Protein is also an uneconomical fuel. If you reduce carbohydrate intake and replace those missing calories with protein, your body will be forced to try and use protein for fuel. While it CAN do this, it’s not a particularly “clean” process and a lot of energy gets used converting protein into useable energy, unlike fat and carbs which are very easily converted to energy.
So, this macronutrient is essential for post-exercise recovery and is very useful for weight control but can you eat too much? Yes; you can but it takes some doing! Many “experts” believe that eating too much of it places an excessive stress on your kidneys but there is little research to support this. Providing your drink plenty of water and have no history of kidney disease, there is no reason to think that your kidneys will implode just because you eat a few eggs every day and enjoy fish, chicken and other protein-rich foods.
However, even though it’s very hard to convert excess protein to fat, if you really eat way WAY too much, any excess could make you gain fat. To be honest though, if you are gaining fat, it’s much more likely that the cause is too much refined carbohydrate or fat rather than too much protein but as protein contains calories, an excess could, theoretically at least , be converted to fat.

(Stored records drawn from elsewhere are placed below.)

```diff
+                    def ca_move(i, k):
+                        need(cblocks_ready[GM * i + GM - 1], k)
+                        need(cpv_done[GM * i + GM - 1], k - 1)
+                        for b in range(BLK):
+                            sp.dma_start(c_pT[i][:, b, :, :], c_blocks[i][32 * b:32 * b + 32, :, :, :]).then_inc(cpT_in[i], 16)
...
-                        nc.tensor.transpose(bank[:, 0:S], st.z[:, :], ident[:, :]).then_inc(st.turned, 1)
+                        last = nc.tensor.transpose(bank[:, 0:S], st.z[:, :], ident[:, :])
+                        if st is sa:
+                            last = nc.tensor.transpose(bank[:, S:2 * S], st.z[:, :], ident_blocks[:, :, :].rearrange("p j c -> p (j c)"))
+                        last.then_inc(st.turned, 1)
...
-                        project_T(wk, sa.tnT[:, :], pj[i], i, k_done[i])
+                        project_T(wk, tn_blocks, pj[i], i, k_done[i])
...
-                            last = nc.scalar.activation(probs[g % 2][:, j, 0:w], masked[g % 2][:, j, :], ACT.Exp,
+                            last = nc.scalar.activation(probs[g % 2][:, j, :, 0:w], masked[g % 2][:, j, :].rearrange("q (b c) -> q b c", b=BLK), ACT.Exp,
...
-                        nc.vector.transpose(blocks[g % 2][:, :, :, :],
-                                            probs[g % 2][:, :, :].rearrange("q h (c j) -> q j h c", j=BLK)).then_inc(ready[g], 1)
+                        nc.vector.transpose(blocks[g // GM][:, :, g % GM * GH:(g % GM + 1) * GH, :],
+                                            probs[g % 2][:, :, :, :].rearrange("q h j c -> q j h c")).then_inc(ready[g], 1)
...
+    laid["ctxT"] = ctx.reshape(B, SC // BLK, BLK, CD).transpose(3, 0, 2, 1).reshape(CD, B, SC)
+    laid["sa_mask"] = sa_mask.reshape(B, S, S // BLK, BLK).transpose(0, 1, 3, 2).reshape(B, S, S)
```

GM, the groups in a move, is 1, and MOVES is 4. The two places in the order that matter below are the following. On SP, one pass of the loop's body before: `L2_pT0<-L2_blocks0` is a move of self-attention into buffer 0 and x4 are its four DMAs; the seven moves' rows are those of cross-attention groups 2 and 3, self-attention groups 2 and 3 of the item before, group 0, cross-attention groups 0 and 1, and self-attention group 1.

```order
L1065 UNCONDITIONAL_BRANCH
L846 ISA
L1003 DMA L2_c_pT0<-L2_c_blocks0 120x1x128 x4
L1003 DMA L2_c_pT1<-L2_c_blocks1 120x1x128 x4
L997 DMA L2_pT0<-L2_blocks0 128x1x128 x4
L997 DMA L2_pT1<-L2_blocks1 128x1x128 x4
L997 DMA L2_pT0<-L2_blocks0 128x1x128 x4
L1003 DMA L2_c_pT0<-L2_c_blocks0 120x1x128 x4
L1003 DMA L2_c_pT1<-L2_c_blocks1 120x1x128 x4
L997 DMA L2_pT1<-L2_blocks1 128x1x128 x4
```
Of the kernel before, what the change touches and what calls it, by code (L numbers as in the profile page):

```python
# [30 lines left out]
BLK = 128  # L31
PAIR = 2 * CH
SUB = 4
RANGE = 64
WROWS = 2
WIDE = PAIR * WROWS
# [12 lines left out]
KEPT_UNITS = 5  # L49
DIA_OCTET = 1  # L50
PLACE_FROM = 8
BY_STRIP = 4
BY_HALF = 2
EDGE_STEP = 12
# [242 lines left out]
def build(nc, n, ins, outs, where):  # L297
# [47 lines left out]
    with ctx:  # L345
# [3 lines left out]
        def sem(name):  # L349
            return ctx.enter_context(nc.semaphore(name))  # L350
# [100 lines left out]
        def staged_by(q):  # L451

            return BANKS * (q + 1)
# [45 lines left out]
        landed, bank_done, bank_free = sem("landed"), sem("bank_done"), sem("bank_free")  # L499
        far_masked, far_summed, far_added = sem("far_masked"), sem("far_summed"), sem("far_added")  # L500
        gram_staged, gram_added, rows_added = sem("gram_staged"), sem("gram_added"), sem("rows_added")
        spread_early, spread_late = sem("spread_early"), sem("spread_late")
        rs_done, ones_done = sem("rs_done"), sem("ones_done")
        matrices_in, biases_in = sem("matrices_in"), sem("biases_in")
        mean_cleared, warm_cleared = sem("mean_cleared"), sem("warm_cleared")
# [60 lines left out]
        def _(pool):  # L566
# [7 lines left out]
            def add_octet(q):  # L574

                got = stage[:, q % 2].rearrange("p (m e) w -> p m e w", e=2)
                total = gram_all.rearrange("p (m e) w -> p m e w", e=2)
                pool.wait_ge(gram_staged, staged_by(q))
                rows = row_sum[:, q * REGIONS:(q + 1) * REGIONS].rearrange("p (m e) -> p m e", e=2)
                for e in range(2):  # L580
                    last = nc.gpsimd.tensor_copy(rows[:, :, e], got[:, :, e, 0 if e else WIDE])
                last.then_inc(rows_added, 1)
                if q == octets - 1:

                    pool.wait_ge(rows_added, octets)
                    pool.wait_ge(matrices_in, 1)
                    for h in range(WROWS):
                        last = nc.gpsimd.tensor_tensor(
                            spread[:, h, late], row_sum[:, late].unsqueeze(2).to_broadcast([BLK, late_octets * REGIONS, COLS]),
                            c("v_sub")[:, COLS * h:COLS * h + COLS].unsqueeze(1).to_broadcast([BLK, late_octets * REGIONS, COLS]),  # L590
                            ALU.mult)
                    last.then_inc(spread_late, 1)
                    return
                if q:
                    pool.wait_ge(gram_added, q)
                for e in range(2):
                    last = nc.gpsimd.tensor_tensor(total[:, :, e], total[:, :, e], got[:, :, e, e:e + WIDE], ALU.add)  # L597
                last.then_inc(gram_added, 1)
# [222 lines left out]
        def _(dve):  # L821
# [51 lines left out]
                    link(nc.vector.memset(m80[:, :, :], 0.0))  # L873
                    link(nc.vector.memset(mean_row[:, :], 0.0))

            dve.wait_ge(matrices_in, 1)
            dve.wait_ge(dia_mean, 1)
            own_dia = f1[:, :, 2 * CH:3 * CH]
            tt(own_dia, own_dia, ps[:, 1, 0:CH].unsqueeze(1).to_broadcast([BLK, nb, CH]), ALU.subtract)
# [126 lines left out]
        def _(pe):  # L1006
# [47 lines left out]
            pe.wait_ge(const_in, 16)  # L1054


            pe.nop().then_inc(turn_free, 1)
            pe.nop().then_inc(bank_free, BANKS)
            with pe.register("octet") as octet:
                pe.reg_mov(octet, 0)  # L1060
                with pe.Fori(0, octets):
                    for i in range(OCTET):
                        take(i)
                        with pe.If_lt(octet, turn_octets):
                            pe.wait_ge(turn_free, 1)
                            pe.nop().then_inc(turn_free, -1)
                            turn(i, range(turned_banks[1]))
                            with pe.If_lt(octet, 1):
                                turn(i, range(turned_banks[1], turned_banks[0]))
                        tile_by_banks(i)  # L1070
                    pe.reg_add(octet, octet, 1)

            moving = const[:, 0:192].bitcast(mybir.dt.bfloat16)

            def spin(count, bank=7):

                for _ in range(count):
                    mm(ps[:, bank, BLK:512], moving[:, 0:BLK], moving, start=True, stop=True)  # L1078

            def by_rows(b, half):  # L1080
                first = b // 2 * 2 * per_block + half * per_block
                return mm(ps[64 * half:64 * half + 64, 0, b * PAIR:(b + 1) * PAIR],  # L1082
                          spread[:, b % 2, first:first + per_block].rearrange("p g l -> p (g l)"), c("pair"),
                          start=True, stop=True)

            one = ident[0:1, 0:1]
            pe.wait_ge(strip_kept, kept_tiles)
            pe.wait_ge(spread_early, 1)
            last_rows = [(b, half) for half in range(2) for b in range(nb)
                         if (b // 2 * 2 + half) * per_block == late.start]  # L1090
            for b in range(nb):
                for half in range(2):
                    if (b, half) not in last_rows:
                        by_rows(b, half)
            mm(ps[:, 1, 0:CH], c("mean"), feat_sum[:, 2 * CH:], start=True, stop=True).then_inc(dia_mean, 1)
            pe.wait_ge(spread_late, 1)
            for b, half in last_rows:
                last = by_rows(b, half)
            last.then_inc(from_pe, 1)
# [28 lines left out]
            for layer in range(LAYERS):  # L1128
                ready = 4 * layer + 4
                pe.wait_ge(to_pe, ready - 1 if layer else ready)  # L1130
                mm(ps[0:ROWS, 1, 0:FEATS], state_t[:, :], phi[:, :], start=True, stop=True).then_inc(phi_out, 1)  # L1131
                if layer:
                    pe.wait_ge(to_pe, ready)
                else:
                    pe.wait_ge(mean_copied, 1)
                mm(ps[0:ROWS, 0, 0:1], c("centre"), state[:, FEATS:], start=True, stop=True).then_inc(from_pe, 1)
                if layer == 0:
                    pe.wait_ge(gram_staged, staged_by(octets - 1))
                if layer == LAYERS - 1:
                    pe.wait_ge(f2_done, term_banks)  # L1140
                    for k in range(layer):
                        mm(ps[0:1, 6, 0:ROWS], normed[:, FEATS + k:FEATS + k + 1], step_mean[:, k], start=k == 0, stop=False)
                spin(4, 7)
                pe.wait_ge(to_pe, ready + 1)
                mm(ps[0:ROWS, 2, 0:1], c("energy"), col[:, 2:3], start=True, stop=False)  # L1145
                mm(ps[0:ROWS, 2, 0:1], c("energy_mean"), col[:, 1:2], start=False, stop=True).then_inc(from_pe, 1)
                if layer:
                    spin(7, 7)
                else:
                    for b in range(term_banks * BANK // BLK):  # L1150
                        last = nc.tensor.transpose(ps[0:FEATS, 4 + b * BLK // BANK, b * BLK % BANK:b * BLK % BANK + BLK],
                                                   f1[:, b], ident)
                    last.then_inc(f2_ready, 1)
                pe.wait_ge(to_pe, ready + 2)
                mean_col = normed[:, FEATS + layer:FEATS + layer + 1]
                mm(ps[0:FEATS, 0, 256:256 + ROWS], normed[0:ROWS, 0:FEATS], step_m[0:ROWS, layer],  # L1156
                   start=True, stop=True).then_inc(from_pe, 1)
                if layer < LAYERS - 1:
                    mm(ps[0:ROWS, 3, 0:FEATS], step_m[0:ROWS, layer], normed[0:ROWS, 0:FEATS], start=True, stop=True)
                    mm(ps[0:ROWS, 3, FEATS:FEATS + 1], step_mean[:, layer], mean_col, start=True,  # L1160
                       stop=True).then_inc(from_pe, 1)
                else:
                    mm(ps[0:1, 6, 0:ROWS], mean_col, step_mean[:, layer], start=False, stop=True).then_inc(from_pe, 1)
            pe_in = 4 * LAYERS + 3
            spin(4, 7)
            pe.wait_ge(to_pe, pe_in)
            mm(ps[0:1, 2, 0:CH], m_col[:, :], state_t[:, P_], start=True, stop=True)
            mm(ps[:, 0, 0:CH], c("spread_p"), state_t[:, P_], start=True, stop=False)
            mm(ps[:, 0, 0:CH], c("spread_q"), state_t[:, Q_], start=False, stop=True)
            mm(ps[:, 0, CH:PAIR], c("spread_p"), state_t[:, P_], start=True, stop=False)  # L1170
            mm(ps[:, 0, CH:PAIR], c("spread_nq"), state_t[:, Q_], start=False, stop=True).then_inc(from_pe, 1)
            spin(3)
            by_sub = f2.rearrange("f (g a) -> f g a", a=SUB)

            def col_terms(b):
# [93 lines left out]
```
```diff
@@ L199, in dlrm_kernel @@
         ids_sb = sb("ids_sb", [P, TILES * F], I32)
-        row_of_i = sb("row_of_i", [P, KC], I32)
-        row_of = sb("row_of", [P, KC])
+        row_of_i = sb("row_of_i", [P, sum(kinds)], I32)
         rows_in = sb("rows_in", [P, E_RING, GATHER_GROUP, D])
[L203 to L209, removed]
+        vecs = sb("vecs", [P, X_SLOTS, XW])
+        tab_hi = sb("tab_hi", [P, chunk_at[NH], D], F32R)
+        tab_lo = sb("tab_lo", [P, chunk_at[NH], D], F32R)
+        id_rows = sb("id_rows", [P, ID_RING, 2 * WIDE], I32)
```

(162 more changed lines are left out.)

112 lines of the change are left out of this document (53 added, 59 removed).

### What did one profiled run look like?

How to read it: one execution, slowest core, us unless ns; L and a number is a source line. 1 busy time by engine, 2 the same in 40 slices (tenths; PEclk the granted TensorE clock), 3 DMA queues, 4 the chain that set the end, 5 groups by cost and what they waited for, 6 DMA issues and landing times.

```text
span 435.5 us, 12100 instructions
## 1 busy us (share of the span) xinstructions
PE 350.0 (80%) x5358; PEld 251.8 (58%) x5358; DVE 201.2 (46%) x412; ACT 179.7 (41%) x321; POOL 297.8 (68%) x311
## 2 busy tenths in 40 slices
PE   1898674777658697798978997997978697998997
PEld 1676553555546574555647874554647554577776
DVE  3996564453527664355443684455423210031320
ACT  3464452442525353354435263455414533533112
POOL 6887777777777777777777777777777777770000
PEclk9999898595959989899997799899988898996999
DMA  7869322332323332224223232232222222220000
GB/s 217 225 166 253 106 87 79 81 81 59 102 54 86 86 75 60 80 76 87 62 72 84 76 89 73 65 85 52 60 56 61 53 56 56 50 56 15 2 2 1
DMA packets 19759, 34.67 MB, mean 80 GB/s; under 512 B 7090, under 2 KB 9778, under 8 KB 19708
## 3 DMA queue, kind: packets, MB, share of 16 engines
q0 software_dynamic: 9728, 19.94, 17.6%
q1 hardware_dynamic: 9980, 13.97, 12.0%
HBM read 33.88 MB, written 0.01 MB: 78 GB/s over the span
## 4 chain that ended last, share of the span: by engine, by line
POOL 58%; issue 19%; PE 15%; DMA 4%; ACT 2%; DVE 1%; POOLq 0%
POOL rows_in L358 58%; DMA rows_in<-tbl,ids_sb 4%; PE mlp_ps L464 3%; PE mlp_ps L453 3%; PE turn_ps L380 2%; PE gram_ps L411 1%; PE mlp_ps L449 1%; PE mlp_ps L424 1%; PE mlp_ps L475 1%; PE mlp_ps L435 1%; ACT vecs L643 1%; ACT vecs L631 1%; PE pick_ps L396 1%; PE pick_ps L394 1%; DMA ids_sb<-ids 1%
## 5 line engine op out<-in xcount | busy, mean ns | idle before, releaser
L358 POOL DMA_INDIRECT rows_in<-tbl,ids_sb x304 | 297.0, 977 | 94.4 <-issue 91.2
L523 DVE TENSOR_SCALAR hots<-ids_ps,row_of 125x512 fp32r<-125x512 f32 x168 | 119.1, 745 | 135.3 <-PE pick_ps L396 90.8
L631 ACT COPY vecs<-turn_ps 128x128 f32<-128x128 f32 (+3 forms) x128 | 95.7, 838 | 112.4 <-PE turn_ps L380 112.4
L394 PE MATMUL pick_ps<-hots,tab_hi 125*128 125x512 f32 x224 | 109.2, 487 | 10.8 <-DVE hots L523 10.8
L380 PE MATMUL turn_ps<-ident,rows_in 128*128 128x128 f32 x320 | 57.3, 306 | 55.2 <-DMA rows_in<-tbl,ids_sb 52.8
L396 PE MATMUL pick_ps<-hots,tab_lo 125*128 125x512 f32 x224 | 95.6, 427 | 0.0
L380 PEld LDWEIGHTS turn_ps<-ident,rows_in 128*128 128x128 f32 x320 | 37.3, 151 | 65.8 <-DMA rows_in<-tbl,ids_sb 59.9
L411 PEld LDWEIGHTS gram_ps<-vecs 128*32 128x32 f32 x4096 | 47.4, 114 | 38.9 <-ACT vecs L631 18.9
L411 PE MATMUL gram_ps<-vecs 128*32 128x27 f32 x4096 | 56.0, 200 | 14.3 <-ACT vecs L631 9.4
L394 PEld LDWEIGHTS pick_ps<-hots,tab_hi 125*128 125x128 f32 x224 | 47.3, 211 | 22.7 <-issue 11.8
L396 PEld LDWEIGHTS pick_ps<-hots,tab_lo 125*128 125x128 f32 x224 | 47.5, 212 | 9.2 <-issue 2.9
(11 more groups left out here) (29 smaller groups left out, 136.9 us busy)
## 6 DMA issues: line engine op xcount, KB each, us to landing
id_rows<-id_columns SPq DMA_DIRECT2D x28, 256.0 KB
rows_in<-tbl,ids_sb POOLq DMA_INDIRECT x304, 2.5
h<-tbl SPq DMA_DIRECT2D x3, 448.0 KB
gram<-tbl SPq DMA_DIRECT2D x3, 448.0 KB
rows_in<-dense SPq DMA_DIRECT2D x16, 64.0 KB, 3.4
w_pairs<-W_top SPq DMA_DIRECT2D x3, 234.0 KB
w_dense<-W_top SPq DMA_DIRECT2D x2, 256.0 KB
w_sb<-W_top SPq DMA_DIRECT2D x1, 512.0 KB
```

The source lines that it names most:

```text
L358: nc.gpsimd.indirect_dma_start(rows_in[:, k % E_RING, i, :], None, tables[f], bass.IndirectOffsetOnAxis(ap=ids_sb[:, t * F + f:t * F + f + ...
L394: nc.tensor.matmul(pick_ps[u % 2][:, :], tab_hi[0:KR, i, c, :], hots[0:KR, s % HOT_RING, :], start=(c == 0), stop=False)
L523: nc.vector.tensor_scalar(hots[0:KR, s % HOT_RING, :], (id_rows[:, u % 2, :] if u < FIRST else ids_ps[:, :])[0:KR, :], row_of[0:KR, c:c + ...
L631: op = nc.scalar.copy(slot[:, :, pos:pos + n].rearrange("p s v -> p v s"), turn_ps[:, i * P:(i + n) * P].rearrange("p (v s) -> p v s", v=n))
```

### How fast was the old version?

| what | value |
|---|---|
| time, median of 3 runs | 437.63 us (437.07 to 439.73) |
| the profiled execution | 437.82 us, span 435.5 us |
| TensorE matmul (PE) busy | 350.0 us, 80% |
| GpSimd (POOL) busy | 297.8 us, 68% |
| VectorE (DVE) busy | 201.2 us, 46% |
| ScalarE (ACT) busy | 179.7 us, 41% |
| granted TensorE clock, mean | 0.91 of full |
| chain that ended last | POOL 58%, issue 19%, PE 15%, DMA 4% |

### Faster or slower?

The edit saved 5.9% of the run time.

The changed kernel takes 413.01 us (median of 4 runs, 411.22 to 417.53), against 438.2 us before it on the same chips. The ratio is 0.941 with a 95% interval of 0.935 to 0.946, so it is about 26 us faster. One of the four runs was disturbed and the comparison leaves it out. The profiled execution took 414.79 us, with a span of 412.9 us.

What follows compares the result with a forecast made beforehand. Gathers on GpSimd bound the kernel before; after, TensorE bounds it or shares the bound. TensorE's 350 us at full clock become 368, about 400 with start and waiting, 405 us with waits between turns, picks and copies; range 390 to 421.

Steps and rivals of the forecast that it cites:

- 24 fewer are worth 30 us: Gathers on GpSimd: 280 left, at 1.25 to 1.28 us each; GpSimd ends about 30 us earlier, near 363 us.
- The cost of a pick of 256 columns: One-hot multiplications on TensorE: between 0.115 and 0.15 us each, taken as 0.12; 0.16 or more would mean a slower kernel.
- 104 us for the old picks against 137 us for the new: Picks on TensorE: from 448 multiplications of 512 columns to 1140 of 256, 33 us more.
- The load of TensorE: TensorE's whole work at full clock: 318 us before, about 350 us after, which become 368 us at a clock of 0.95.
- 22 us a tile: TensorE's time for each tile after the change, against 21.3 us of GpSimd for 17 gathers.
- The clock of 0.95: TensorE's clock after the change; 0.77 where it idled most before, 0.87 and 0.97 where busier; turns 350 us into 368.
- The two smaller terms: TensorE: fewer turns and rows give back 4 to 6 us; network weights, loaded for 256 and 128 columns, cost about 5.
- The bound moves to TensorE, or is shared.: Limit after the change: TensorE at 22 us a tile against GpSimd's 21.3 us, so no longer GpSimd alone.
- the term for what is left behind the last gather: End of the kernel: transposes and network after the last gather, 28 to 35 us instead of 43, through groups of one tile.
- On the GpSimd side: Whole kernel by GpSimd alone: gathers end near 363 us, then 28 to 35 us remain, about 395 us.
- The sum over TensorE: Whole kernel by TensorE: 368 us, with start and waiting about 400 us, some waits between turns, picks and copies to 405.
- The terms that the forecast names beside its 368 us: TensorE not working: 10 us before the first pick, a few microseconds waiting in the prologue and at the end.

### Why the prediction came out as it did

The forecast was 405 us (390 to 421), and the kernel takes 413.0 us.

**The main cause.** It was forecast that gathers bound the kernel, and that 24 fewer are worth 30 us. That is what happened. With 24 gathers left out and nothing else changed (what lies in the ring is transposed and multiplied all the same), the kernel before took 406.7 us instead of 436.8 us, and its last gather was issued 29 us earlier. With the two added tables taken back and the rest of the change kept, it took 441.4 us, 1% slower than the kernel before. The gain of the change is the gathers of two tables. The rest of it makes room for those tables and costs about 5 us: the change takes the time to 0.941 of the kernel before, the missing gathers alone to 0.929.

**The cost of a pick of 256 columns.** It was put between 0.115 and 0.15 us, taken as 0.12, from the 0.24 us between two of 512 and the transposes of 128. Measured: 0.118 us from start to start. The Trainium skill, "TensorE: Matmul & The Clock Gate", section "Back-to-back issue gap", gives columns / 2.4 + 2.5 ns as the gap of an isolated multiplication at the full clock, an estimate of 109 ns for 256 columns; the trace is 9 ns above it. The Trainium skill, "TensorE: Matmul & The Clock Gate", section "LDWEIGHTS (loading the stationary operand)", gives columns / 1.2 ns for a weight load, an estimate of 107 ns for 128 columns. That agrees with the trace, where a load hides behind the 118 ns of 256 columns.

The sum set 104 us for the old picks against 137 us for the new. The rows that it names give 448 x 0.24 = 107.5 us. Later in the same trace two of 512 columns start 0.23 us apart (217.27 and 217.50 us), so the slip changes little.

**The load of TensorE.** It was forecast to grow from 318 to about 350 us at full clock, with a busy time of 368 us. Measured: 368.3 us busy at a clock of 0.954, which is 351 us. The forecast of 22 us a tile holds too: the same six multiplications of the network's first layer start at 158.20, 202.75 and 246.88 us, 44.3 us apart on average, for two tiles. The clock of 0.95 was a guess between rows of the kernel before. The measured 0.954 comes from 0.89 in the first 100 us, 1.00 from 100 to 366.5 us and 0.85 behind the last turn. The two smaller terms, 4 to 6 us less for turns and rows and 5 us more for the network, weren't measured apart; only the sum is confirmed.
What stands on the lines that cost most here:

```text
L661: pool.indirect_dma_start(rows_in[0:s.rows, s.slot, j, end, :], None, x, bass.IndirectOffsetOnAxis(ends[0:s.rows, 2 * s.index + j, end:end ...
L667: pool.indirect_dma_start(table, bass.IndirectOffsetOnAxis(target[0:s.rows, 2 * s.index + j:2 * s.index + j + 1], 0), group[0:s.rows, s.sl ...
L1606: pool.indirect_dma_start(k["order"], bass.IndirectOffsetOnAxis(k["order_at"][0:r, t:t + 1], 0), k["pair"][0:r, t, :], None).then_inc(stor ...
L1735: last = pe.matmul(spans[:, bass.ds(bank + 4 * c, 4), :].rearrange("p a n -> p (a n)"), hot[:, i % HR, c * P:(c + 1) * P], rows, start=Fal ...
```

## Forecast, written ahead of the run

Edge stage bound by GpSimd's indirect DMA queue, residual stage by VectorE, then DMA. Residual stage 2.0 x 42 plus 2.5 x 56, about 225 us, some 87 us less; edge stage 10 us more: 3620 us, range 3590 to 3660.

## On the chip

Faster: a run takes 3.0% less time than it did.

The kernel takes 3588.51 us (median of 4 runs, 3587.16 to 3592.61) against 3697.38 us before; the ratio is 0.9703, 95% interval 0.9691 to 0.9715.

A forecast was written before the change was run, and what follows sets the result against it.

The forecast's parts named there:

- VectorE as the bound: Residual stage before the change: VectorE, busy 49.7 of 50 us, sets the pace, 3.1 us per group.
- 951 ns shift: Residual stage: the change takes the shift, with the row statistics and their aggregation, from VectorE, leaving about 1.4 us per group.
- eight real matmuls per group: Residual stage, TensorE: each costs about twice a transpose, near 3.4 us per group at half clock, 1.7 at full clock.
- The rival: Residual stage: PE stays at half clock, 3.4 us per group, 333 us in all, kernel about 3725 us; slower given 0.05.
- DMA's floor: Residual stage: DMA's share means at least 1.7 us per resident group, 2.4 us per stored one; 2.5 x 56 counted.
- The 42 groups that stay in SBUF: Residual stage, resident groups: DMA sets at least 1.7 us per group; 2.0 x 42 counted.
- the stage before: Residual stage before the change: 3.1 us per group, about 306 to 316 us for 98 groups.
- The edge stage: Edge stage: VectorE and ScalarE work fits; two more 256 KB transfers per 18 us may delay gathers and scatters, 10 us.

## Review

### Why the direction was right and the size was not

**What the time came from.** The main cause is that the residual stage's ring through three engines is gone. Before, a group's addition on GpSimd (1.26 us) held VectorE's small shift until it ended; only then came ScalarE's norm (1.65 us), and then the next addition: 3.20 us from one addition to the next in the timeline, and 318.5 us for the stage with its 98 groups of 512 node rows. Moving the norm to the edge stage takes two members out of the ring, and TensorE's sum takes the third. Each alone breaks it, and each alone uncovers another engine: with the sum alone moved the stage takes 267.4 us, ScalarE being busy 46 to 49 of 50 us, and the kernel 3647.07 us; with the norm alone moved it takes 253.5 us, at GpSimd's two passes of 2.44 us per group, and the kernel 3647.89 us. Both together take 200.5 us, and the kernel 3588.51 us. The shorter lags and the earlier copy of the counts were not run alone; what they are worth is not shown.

Of all the food groups, carbohydrate is the cheapest and most abundant and this probably why most mainstream nutritional approaches such as the traditional food pyramid are built around carbs. This often means that protein is viewed as less important and something that is not really necessary. In actuality, the opposite is true. Your body can run very well without much or even any carbohydrate but insufficient protein can quickly lead to poor recovery from exercise, stalled progress and even bone and joint problems. On the downside, protein is more expensive than carbohydrate and tends to be less readily available – just try and find a decent protein-based snack at the late-night garage!
Cost and availability mean that protein is often overlooked in favor of carbohydrate but smart trainees know better. Try to eat about 1-1.3 grams of protein per lb to ensure you keep your body supplied with those all but essential amino acids – a condition called positive nitrogen balance. Chances are, if you were protein deprived before, you’ll notice you get leaner, feel stronger and recover better from your workouts. When it comes to exercise nutrition, the power of protein is unbeatable!